Martin's questions

1)
How would you implement approximate randomization for BLEU based on Figure 1,
namely the part "Shuffle variable tuples between system X and Y with probability 0.5"?
What are the variable tuples? Can you write a more detailed pseudo (or C,Java,Perl,...) code?
How would you implement the next part "Compute pseudo-statistic |S_Xr − S_Yr | on shuffled data"?
2)
On a testset of 1000 sentences, systems X and Y have exactly the same output except for one sentence:
REF = Hello
MT_X= Hello
MT_Y= Hi
You computed approximate randomization test (based on Figure 1, R=10000 samples)
to check whether the improvement in BLEU is significant. What were the results (i.e. p-value)?
3)
What would be the p-value for bootstrap test based on a) Figure 2, b) Koehn2004 (the last RG paper)?
This is a bit tricky. Just estimate the expected value of p-value (i.e. 1 - level_of_confidence).
4)
What would be the p-value for non-strict inequality, i.e. hypothesis "system X is better or equal than Y"?

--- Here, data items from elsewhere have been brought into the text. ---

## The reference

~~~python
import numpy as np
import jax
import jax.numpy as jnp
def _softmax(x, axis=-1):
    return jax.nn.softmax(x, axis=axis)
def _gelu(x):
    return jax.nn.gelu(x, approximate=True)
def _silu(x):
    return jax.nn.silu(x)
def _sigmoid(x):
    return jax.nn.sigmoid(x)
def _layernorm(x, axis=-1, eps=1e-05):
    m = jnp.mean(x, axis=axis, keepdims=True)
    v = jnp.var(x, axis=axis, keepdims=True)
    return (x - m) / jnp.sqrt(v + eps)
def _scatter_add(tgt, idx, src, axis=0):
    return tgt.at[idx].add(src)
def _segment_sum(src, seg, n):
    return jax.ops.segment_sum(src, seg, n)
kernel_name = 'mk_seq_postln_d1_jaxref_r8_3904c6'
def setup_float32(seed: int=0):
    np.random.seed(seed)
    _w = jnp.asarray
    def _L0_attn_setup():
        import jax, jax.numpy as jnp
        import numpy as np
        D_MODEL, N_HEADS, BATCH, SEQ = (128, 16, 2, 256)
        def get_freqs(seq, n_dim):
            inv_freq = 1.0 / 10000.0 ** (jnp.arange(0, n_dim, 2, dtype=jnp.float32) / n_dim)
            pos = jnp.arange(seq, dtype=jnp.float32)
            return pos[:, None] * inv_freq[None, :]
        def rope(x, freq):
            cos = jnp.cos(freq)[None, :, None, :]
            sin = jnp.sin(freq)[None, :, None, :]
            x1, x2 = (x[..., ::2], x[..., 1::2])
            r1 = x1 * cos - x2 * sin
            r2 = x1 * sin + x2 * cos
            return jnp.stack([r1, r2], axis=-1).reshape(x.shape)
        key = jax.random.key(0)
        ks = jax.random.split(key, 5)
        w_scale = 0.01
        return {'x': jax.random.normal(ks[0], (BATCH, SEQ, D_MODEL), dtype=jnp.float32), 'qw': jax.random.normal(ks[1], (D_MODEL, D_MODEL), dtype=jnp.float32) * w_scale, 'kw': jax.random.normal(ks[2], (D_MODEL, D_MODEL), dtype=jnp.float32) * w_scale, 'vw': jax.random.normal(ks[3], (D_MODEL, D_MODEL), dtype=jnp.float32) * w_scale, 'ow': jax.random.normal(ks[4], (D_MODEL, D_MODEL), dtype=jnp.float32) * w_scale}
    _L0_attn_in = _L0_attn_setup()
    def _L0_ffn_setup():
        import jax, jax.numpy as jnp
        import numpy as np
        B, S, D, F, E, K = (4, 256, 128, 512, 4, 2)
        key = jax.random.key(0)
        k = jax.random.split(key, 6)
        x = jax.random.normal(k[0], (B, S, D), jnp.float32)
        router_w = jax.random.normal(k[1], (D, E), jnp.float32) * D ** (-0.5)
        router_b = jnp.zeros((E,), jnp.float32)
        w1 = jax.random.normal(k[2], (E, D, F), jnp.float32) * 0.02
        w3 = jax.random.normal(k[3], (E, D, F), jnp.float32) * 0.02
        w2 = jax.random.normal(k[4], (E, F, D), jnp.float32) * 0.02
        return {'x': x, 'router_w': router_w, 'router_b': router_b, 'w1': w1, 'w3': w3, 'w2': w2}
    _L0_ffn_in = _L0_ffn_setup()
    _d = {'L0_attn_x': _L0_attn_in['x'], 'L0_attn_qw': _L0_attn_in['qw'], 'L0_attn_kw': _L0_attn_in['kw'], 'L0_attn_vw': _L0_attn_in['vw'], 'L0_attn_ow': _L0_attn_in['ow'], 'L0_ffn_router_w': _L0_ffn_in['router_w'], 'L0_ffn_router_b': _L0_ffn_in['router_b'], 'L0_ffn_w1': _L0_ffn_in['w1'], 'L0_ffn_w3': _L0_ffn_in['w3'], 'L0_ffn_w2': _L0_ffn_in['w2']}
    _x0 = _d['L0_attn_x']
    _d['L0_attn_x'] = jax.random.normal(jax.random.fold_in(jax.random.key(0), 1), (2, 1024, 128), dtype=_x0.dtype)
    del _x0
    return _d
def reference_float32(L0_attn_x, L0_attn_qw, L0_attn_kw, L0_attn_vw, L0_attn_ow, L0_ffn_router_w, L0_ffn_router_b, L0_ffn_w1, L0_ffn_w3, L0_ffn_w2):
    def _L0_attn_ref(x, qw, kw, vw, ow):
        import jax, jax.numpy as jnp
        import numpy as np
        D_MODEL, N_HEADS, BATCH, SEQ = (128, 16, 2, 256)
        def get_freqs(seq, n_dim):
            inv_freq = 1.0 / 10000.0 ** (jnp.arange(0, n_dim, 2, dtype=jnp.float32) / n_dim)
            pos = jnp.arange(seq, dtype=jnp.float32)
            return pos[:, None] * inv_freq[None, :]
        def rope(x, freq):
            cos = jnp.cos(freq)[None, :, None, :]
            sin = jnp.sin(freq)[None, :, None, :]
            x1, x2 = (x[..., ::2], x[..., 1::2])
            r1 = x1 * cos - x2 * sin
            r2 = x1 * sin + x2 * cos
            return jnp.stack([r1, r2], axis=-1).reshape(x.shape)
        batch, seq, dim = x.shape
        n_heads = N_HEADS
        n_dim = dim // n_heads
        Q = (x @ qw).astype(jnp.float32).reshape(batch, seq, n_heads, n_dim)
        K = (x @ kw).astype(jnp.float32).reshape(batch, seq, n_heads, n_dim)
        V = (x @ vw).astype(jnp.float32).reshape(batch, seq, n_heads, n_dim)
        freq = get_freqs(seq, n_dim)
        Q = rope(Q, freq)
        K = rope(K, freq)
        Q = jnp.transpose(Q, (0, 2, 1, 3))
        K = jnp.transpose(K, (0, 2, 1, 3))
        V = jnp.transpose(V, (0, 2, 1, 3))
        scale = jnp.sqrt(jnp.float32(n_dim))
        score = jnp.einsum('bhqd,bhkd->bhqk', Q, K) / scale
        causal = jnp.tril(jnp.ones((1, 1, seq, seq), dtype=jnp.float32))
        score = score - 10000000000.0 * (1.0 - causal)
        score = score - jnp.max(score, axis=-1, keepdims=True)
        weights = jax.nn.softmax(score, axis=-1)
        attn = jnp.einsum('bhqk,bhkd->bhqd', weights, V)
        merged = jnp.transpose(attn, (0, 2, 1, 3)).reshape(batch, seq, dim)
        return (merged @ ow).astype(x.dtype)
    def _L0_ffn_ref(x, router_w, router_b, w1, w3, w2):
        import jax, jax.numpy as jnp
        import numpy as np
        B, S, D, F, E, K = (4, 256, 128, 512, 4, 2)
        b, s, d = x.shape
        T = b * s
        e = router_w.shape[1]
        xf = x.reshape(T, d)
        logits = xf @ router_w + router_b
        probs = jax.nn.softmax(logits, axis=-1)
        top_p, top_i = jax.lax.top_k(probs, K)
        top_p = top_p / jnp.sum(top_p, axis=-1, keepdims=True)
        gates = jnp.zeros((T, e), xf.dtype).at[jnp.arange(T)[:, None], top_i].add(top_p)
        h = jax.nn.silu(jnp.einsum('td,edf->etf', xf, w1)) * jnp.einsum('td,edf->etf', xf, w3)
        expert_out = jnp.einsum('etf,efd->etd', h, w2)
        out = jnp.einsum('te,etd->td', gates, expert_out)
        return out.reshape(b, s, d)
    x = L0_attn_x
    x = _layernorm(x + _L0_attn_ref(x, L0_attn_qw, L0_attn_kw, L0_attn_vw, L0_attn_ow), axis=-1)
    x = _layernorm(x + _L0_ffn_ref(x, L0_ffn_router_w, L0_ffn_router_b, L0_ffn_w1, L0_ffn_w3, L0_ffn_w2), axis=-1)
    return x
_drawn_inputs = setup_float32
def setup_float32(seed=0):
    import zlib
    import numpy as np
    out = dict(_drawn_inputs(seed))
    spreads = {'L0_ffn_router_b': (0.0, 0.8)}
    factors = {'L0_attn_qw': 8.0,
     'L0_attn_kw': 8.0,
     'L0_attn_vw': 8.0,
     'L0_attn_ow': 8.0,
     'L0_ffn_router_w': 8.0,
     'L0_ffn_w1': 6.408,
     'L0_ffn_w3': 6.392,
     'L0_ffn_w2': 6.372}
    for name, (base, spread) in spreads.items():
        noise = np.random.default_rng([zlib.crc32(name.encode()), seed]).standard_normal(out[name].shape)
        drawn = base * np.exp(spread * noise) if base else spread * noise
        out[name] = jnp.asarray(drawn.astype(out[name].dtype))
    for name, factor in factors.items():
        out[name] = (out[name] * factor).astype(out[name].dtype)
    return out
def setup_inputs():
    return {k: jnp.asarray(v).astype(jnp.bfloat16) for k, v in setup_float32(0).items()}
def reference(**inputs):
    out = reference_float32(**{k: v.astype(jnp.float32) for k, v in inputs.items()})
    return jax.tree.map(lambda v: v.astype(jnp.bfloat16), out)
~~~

1. The question aimed to find out whether we would repeatedly count the matching n-grams between the MT output and the reference. They can be pre-computed for each sentence and then aggregated without recurring to string matching.

2. p = 1.

Note that this is unrealistic, as these systems can still easily yield a better and a worse result one or the other.

3., 4.

p (x>y) p (x≥y)
approx. rand 1.00 (0+1)/(10000+1)
boot. Riezler 0.26 (0+1)/(10000+1)
boot. Koehn 0.37 0
Notes

In the following, [i, j] refers to the i-th content row, j-th content column of the above table.

[3,2] … MT_Y can never be better than MT_X,
and H_0 says that (MT_X < MT_Y)

[2,1]:

p( bootstrap sample does not include x_diff (the different output item) )
  = (1 - 1/1000)^1000
  ~ 0.3677
p( bootstrap sample includes x_diff exactly once )
  = (1000 over 1) * (1 - 1/1000)^1000
  ~ 0.3681
p( bootstrap sample include x_diff at least twice )
  ~ 1 - 0.3677 - 0.3681
  = 0.2642

For p-value in bootstrap, we count the cases where the statistic is at least twice the point estimate. Since the basic dataset contains exactly one different item, under certain assumptions, we need the sets to differ in at least two items, i.e. contain the only different item at least twice.

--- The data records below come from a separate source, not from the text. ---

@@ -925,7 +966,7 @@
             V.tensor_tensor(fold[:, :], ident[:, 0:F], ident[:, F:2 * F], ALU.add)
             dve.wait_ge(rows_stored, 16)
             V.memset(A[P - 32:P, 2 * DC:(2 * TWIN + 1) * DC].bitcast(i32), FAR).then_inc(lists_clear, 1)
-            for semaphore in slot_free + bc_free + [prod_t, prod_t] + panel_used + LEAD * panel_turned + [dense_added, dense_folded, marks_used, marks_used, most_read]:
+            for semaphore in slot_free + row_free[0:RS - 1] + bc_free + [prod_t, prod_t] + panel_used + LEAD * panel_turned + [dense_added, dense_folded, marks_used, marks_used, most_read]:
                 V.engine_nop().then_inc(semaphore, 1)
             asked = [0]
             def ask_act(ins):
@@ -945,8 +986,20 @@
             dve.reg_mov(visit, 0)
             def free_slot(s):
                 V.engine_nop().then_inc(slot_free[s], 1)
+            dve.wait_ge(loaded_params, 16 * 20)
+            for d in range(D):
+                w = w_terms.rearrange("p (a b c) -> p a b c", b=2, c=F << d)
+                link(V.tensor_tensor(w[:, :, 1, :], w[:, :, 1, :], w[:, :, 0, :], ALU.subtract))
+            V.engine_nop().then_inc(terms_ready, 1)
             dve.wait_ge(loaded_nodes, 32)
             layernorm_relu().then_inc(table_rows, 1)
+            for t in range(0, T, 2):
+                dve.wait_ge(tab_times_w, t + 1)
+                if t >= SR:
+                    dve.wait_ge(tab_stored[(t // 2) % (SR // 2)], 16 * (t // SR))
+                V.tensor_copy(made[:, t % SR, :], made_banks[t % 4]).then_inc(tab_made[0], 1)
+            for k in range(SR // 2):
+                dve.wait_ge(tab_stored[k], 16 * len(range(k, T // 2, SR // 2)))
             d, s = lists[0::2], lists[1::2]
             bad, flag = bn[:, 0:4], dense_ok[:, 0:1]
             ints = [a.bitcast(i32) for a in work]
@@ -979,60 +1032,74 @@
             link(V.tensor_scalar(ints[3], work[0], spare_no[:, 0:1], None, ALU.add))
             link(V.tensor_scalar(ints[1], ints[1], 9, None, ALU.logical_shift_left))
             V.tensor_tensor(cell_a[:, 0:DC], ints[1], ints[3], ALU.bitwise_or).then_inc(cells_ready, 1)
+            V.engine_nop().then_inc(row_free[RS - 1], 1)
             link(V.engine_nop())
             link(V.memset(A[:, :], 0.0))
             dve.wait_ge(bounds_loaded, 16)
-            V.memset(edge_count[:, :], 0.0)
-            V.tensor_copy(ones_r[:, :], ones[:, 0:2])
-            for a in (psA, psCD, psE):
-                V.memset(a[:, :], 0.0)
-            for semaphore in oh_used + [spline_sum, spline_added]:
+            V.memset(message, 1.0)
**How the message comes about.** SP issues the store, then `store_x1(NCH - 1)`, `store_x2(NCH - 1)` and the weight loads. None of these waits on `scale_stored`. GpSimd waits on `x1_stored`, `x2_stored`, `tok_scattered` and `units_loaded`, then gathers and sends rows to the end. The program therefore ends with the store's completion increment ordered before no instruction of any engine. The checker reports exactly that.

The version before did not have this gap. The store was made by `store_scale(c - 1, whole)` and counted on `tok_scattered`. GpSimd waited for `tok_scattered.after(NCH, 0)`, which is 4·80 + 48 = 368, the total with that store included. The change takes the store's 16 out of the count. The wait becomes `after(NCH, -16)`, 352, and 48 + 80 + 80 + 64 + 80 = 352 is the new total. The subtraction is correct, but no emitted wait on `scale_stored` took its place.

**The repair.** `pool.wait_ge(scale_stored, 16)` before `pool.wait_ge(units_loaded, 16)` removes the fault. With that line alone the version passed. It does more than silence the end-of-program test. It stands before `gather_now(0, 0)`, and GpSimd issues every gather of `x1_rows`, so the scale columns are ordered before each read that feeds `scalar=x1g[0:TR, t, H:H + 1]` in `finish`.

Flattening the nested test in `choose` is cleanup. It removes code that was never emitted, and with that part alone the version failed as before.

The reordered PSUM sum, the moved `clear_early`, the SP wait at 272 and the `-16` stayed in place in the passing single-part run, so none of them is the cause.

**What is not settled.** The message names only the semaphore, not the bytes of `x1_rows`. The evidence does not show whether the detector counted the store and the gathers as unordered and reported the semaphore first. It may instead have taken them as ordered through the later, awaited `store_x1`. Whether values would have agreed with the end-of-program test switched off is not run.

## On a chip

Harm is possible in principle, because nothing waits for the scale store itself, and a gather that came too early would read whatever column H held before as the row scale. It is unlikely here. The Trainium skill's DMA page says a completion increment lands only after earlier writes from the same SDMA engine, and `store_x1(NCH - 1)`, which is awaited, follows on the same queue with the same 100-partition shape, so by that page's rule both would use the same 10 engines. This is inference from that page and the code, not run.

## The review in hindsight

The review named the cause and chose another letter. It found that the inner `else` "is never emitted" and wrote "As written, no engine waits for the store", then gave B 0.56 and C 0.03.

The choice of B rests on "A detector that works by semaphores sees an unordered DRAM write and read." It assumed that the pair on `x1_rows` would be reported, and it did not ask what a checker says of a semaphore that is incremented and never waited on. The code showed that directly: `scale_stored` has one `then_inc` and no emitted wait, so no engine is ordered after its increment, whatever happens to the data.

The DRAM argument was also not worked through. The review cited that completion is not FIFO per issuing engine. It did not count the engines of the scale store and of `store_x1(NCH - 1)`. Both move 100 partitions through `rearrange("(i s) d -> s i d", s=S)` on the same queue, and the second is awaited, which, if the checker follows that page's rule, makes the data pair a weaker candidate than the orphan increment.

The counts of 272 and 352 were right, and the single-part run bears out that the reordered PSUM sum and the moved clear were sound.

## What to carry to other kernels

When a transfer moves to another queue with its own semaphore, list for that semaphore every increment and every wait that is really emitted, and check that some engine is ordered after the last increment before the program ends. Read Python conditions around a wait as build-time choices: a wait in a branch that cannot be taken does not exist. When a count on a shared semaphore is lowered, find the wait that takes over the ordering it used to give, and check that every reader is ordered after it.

Result reporting in general

If your experiment involves uncertainty, and you want to report the results as reliable, do not run the experiment only once.

_

Why do they say, “this results in BLEU favoring matches in larger n-grams, corresponding to giving more credit to correct word order. NIST weighs lower n-grams more highly, thus it gives more credit to correct lexical choice than to word order”?

How is NIST defined, anyway?

…see the formula, blindly copied from the whiteboard.

We have not found the motivation for their above cited claim.

F1-score

Why have not they come up with a more informative name for this metric (F-score applied to dependency parses)? It remains implicit that the score is computed (most probably) from machine-created parses. This might have given some preference to some of the SMT systems.

_

“(…) estimated more conservatively by approximate randomization than by bootstrap tests, thus increasing the likelihood of type-I error for the latter.”

…what a strange wording! The approximative randomisation is not to blame for errors of bootstrap.

_

They say that approximate randomisation is more conservative. But does this mean it is better for practical application??

…well, they aim at the assumption noted in 4.3: “Assuming equivalence of the compared system variants, these assessments would count as type-I errors.”

_

At the end of the day, we want to extrapolate the significance measuring results to all possible inputs anyway. Hence, it is reasonable to adopt the assumption of bootstrap, namely that the sampling distribution is representative of the entire input space.

p-value confusion

Near the top of 4.4, p-value gets confused with the probability of type-I errors.

_

Final note: the paper is perhaps too condensed, and hard to grasp at places.